Moon answered, “People turn aside their faces when they look at you. You blind them; and you are so hot you make them very uncomfortable. I don’t burn people as you do. Besides, I am prettier than you are.”

Thus they disputed.

At last they agreed to this: Sun should shine by day and Moon by night. And they did so. They do so even to this day. They used both to shine at the same time; so the Indians say.

THE MAN IN THE MOON

Central Eskimo

Once an Eskimo visited the Moon. He put out all the lamps in his house, and sat down with his back to them, and at once his guardian spirit carried him through the air.

Moon’s house was not very large. It is white because it is covered with white deerskins, which Moon always has drying there. On each side of the entrance is the upper half of a walrus’s body, with very long teeth. It is very dangerous to pass here, because the teeth try to bite you. Moon’s dog is dappled red and white.

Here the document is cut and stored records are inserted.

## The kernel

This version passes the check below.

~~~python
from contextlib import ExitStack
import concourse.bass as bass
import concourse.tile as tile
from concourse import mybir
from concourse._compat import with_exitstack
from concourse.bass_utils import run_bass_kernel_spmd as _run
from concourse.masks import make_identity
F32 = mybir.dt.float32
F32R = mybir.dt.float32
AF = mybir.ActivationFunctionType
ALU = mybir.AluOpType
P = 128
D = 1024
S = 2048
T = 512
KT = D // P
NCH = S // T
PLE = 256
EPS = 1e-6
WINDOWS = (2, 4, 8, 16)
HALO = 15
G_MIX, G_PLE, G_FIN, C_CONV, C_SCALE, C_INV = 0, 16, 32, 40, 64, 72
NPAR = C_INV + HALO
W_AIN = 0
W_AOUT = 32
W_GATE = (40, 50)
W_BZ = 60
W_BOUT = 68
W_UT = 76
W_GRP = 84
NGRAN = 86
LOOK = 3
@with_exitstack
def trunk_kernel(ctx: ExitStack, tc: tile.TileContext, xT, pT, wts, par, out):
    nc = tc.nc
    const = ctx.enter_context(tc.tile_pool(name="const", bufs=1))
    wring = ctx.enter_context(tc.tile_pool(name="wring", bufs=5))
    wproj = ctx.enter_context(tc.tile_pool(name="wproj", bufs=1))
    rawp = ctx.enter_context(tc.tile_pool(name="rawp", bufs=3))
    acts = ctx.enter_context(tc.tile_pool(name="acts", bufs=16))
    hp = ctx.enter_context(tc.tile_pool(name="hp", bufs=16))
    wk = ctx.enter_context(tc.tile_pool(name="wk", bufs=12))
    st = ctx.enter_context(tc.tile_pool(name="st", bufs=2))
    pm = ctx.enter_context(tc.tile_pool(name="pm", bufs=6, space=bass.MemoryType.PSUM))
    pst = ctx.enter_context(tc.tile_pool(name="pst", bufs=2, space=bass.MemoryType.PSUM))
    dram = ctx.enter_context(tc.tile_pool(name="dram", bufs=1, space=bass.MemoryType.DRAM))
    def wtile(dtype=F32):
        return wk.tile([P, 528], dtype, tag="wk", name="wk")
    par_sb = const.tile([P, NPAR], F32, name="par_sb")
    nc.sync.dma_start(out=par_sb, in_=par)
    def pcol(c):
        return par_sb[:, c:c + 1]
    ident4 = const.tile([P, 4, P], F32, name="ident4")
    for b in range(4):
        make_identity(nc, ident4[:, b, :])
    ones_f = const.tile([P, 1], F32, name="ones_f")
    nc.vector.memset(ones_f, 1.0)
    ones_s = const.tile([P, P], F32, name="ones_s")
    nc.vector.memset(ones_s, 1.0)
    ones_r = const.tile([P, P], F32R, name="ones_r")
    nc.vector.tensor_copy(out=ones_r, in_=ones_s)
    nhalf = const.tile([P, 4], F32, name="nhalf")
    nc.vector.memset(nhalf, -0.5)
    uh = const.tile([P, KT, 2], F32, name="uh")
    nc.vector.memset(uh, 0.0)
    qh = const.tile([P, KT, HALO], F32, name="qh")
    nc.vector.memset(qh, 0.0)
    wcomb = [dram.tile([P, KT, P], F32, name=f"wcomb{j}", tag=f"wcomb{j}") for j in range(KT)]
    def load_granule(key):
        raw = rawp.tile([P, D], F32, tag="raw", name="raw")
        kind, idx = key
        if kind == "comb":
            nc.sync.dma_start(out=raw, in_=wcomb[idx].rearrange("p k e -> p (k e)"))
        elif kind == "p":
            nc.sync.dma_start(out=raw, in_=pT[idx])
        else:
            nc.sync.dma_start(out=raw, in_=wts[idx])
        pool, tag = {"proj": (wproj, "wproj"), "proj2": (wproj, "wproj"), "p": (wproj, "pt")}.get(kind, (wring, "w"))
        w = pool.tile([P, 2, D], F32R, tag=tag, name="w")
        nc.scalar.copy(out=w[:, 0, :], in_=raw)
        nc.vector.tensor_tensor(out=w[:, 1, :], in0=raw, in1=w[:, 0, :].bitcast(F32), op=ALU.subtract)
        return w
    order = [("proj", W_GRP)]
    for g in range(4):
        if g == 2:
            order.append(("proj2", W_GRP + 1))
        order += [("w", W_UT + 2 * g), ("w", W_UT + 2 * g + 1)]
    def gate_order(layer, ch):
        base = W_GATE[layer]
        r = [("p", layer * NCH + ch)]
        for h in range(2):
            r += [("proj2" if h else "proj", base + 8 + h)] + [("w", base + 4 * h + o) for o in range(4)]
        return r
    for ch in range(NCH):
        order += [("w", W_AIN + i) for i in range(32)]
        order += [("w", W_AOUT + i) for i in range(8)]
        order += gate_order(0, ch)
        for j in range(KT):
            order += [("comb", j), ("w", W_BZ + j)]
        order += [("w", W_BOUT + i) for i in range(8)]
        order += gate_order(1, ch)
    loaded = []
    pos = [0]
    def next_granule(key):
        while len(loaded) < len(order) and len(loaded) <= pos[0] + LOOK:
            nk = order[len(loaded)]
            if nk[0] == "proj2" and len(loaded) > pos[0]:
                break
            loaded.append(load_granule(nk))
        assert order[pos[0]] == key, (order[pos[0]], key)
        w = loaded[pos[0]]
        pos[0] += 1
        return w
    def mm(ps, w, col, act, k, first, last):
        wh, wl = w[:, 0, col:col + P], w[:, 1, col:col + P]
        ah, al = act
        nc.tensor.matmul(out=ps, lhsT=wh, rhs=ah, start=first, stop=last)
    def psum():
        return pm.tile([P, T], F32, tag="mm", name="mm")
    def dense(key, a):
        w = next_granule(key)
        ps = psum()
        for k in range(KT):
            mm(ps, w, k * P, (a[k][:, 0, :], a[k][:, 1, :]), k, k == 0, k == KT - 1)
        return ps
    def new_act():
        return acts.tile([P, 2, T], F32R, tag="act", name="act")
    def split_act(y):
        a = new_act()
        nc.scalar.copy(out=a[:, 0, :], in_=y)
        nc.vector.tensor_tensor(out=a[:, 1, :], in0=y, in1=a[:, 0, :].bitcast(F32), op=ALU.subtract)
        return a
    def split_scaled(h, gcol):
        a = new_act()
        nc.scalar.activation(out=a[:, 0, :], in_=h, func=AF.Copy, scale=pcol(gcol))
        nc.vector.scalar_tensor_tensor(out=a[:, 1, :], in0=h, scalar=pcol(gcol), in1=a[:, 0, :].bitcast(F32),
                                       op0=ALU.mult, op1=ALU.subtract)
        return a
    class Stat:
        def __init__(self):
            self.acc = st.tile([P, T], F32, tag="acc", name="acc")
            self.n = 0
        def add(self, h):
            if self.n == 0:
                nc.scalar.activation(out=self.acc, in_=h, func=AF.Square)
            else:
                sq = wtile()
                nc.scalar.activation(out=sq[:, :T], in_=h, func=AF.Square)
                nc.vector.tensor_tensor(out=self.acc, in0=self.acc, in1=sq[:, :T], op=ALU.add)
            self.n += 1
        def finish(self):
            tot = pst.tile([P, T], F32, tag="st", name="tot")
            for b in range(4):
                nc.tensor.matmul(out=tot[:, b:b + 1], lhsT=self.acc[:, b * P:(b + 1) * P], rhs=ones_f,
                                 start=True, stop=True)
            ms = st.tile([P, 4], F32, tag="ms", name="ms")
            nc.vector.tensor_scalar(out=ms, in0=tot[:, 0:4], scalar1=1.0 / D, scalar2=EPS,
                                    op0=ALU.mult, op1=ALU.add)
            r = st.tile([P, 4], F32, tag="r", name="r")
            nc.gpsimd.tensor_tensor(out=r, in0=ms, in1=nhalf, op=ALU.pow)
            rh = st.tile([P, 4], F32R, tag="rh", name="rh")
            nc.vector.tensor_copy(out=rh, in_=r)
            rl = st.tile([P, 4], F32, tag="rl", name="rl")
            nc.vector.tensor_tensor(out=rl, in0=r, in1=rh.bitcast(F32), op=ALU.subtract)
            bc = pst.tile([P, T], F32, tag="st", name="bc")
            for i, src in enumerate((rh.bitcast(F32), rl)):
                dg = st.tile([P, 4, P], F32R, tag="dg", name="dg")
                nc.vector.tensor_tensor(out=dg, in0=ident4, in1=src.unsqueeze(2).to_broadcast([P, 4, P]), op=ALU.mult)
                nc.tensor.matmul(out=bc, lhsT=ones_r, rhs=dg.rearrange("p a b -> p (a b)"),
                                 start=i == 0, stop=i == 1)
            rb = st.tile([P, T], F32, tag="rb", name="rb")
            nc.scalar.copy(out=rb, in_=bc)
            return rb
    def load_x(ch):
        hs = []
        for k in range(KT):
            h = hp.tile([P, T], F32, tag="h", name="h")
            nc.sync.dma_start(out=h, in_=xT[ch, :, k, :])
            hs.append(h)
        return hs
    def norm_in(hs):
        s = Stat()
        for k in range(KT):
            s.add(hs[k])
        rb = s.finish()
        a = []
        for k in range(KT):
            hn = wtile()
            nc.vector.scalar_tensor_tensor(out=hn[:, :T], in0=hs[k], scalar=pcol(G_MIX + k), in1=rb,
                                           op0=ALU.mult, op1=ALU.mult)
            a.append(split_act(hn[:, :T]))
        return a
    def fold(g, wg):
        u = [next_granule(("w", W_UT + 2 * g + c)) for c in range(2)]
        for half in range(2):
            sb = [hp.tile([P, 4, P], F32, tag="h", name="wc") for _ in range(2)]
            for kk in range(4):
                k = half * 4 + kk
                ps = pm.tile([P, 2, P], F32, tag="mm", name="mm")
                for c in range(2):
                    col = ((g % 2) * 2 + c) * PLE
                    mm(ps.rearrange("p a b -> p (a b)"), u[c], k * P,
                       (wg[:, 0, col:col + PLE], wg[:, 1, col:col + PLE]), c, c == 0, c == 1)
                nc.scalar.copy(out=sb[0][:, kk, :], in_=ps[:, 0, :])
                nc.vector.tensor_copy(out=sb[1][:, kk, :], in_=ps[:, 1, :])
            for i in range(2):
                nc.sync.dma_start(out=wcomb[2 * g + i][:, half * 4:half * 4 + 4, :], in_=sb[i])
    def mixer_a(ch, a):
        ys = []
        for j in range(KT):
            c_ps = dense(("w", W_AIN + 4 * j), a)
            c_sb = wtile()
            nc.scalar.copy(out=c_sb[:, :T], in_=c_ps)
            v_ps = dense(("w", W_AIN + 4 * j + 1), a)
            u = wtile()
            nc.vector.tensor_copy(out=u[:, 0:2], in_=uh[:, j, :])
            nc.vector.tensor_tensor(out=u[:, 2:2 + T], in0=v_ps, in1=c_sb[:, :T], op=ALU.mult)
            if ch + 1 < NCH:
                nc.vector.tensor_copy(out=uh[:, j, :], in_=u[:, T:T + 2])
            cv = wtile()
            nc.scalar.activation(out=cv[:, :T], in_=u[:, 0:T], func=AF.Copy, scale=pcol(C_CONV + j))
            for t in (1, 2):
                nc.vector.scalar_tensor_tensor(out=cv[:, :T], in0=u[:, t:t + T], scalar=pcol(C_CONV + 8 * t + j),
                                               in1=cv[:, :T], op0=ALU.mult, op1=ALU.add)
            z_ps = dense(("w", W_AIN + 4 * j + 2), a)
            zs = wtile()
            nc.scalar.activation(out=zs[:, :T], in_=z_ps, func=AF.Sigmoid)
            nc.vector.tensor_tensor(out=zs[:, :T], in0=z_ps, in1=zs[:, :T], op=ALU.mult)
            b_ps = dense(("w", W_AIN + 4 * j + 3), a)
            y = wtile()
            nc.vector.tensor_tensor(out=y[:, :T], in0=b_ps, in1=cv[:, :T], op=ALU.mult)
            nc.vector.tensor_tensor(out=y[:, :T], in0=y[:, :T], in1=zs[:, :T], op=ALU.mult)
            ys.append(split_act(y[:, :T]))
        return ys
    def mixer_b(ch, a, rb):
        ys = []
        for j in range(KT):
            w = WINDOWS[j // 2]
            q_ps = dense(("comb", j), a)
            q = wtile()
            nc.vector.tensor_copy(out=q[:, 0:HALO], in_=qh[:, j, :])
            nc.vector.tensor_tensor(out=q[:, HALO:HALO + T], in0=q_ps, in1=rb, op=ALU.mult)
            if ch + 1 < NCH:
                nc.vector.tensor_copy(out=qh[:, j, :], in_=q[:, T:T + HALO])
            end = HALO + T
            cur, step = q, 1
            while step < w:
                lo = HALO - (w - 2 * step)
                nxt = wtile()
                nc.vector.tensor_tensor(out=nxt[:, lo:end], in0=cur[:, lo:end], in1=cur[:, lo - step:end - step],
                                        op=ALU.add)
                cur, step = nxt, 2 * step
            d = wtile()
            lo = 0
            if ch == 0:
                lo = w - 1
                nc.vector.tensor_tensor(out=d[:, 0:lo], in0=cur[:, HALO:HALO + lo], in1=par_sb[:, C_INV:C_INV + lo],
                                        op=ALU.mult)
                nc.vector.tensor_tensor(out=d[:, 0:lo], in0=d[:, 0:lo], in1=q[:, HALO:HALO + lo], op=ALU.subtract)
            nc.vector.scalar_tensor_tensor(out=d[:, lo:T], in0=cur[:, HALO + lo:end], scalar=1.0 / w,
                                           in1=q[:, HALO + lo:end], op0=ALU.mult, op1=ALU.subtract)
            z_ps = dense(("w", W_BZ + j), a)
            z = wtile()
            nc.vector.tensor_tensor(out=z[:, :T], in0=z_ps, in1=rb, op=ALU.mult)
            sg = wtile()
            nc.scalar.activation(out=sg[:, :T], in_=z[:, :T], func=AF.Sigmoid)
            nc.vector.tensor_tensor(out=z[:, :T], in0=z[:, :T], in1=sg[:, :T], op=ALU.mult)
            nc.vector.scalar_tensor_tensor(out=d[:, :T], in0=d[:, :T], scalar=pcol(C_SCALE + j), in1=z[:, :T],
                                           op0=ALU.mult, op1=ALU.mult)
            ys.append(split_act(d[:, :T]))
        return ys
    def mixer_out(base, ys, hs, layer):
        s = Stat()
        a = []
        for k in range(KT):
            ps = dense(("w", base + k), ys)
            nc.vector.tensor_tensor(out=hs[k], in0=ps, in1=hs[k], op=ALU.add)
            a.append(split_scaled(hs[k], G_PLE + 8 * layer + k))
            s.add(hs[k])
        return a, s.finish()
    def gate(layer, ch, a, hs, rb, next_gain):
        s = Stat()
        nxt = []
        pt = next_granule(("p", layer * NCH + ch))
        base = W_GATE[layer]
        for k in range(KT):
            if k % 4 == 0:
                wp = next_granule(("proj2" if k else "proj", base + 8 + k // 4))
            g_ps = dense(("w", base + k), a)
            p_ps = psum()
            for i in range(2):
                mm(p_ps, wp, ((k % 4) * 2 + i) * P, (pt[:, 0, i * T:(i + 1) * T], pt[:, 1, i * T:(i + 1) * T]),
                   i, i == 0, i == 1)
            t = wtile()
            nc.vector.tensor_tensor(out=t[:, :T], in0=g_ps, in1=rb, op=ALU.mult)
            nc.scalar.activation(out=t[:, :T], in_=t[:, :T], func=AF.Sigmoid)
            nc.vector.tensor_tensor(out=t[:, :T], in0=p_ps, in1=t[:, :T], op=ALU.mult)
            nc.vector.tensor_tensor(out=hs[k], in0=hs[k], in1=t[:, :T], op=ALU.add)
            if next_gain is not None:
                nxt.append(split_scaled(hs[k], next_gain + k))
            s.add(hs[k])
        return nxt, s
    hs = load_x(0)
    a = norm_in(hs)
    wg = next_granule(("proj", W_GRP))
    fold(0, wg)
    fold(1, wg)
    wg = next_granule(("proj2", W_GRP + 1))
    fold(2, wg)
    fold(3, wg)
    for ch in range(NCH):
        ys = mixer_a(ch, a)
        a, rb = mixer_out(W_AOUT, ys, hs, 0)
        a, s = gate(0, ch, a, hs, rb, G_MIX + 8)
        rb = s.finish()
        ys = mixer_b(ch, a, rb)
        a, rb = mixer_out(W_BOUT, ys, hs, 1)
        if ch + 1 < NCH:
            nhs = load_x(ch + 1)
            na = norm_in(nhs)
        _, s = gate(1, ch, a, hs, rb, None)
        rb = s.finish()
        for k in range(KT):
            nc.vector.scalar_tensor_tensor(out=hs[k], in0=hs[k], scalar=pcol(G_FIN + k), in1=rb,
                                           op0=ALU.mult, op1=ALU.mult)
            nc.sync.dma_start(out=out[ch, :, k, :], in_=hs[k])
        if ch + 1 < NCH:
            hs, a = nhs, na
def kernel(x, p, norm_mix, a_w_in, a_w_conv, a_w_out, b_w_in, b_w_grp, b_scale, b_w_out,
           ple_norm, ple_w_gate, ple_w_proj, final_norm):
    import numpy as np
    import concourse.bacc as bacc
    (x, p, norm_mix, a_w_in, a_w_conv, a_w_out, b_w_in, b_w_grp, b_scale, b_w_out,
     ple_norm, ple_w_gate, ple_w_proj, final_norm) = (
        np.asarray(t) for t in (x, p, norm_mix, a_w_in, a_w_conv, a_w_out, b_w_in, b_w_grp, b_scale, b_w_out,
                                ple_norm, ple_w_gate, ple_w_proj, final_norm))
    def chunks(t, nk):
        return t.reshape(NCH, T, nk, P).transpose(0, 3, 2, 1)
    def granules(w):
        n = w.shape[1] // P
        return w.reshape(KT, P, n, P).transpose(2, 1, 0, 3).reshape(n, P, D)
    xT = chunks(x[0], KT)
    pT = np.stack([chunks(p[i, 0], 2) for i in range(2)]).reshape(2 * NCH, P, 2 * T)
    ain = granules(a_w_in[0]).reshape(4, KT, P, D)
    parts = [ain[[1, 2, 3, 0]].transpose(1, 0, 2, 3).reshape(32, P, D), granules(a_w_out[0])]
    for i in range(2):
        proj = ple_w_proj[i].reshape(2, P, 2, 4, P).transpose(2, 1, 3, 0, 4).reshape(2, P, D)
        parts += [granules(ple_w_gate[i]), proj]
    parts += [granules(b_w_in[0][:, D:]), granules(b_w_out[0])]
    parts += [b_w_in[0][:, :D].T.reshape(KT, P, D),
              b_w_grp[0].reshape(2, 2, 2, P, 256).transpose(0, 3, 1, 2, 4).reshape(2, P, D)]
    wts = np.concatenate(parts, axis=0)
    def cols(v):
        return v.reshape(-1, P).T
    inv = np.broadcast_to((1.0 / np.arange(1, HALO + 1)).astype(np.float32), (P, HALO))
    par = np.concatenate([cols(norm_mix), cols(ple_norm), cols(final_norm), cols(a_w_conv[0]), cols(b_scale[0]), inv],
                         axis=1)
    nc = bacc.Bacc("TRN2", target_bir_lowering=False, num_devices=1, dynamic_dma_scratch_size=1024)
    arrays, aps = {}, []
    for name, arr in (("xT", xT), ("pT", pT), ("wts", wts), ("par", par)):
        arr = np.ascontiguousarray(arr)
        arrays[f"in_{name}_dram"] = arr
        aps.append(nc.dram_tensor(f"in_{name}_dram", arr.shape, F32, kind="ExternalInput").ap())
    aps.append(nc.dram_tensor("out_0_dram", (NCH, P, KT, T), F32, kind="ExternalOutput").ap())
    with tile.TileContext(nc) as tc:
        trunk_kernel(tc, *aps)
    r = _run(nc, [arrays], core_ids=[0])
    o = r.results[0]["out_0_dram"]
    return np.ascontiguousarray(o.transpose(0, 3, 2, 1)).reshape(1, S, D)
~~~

He lives in the passage, and is the only dog in the moon.

Moon always sits in the outer room, but in an inside room, the Eskimo saw Sun. She is Moon’s wife. The moment she saw the Eskimo, she brightened her fire and got behind the glow of it, therefore the Eskimo could not look at her for the brightness. Moon had great piles of deer meat lying about, and piled up; yet he did not offer any to the Eskimo until he and Sun had danced a very strange dance.

There are great plains in Moon Land, and large herds of deer roaming over them. Moon allowed the Eskimo to choose one animal, which at once fell through a hole in Moon Land to the earth below. In a large house were many seals swimming. The Eskimo chose one seal and it at once fell to the earth and into the ocean.

That is why the Eskimo have deer and seals. If this Eskimo had not visited Moon, they would not have them.